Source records
=-=-=
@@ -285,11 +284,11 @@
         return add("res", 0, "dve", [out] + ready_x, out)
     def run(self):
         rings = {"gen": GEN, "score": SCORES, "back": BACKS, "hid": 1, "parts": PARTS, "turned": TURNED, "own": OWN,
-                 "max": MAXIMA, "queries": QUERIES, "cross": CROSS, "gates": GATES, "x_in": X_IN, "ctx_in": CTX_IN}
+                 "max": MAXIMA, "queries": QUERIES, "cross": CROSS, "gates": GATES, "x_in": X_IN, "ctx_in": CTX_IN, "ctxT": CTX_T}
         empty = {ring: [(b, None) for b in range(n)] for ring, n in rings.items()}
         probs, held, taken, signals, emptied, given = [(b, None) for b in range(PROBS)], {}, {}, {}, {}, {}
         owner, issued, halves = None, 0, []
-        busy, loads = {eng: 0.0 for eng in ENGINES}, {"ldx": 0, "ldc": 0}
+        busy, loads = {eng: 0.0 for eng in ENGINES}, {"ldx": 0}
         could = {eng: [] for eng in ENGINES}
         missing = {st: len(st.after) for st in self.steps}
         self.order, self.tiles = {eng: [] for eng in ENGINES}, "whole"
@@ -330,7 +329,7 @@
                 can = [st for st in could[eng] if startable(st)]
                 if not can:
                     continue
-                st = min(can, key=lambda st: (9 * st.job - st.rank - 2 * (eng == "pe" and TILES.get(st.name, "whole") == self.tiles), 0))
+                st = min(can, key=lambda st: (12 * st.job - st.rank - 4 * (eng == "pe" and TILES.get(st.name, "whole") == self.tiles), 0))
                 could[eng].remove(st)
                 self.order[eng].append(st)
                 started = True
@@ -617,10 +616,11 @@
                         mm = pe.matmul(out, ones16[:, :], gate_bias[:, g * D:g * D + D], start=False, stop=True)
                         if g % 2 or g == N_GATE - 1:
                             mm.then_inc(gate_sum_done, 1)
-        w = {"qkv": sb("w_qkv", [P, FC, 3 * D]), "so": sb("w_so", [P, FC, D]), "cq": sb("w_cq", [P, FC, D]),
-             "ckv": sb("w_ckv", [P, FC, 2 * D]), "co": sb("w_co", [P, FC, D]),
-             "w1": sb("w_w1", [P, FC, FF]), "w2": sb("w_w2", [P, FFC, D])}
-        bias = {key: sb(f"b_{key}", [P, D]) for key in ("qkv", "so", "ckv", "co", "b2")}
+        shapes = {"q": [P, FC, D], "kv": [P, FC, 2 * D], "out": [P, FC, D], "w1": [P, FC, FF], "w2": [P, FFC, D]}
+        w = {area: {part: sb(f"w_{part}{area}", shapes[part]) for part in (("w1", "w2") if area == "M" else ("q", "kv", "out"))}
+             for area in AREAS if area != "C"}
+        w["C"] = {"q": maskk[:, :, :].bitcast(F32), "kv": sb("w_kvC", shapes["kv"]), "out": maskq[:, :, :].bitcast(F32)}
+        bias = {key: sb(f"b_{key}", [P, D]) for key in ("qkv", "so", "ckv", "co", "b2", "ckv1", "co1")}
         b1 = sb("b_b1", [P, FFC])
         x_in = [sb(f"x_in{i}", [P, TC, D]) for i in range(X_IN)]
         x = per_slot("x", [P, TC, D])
=-=-=
What you will do: Could you reproduce exactly the lines of the entries above, from the one with "owner, issued, halves = None, 0, []" through the one with "for area in", and nothing else?

Answer section:
         owner, issued, halves = None, 0, []
-        busy, loads = {eng: 0.0 for eng in ENGINES}, {"ldx": 0, "ldc": 0}
+        busy, loads = {eng: 0.0 for eng in ENGINES}, {"ldx": 0}
         could = {eng: [] for eng in ENGINES}
         missing = {st: len(st.after) for st in self.steps}
         self.order, self.tiles = {eng: [] for eng in ENGINES}, "whole"
@@ -330,7 +329,7 @@
                 can = [st for st in could[eng] if startable(st)]
                 if not can:
                     continue
-                st = min(can, key=lambda st: (9 * st.job - st.rank - 2 * (eng == "pe" and TILES.get(st.name, "whole") == self.tiles), 0))
+                st = min(can, key=lambda st: (12 * st.job - st.rank - 4 * (eng == "pe" and TILES.get(st.name, "whole") == self.tiles), 0))
                 could[eng].remove(st)
                 self.order[eng].append(st)
                 started = True
@@ -617,10 +616,11 @@
                         mm = pe.matmul(out, ones16[:, :], gate_bias[:, g * D:g * D + D], start=False, stop=True)
                         if g % 2 or g == N_GATE - 1:
                             mm.then_inc(gate_sum_done, 1)
-        w = {"qkv": sb("w_qkv", [P, FC, 3 * D]), "so": sb("w_so", [P, FC, D]), "cq": sb("w_cq", [P, FC, D]),
-             "ckv": sb("w_ckv", [P, FC, 2 * D]), "co": sb("w_co", [P, FC, D]),
-             "w1": sb("w_w1", [P, FC, FF]), "w2": sb("w_w2", [P, FFC, D])}
-        bias = {key: sb(f"b_{key}", [P, D]) for key in ("qkv", "so", "ckv", "co", "b2")}
+        shapes = {"q": [P, FC, D], "kv": [P, FC, 2 * D], "out": [P, FC, D], "w1": [P, FC, FF], "w2": [P, FFC, D]}
+        w = {area: {part: sb(f"w_{part}{area}", shapes[part]) for part in (("w1", "w2") if area == "M" else ("q", "kv", "out"))}
+             for area in AREAS if area != "C"}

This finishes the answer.